Although Zim often states he wishes to enslave Earth, it seems unlikely that he would actually want to rule it. In Attack of the Saucer Morons, Zim gains a troupe of humans who would be willing to do his bidding. Zim, however, panics, and tries to escape from them, believing that they are trying to capture him for dissection and study. In the Nickelodeon Magazine Special, in which Zim finally takes over the world, he doesn't stay to rule for very long, instead leaving Earth forever (along with Dib, GIR and Minimoose) to ride alien bunny rabbits and drink soda. In an interview with Animation World Magazine, Jhonen Vasquez has confessed that the Irkens would really have no desire to enslave the humans, and would much more likely exterminate all Earthly life in order to use the space to build another parking structure planet.
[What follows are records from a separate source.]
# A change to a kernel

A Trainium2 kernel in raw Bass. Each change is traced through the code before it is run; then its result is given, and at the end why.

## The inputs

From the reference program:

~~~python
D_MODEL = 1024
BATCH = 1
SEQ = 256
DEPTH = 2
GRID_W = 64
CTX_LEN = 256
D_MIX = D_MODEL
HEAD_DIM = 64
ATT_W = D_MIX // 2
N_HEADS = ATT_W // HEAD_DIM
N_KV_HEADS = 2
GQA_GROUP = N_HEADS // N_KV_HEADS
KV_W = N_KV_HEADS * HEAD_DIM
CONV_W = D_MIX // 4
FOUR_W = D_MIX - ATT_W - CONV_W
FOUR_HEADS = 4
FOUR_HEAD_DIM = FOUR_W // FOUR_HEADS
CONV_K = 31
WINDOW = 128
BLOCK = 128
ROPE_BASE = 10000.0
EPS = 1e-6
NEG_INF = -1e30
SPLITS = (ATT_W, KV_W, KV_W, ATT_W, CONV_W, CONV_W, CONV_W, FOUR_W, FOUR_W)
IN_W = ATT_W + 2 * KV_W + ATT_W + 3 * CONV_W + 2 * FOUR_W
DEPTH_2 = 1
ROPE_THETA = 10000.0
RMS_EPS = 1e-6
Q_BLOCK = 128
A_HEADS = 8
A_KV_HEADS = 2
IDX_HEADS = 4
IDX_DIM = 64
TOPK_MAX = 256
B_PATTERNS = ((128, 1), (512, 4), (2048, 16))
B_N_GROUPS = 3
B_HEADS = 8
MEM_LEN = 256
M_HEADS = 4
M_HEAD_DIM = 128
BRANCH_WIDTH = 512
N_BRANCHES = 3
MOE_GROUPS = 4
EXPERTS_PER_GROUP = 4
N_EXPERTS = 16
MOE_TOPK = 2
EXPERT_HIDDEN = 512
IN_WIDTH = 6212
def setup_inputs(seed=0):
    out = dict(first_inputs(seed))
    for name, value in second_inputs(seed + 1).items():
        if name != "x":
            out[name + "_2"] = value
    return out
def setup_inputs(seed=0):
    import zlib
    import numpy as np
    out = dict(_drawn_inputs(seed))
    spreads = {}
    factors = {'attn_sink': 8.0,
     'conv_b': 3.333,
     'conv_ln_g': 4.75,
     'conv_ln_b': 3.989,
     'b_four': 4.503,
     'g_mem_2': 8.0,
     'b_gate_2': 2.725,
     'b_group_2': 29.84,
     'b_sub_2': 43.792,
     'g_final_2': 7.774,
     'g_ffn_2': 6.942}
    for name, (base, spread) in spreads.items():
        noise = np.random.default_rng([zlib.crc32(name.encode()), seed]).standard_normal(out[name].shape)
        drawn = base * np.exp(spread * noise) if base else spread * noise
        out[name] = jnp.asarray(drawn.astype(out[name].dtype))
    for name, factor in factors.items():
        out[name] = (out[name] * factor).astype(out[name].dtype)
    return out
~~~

Zim shows no remorse for people that are harmed due to his actions and almost never takes responsibility for his mistakes, priding himself on causing destruction in the name of the Irken Armada, even when said destruction is aimed towards other Irkens (as Zim responded about his destruction of Irk, "... But I blew up more than all the other Invaders!" with Tallest Red responding "You BLEW UP all the other Invaders!"). More or less he considers everyone else but himself (even members of his own race) expendable for his goals. For example, in Hobo 13, Zim needlessly sent the soldiers under his command to their deaths when other, more effective methods could have been taken (even using his last surviving soldier as a battering ram), causing the drill sergeant to fail him automatically despite the fact that Zim manages to survive the obstacle course. He does, however, show rare ability to empathize with others: in the episode Walk of Doom, after seemingly reducing GIR to tears with a harsh reprimand (Though it was really because GIR missed the cupcake he had just eaten), Zim appears remorseful and quickly forgives the robot.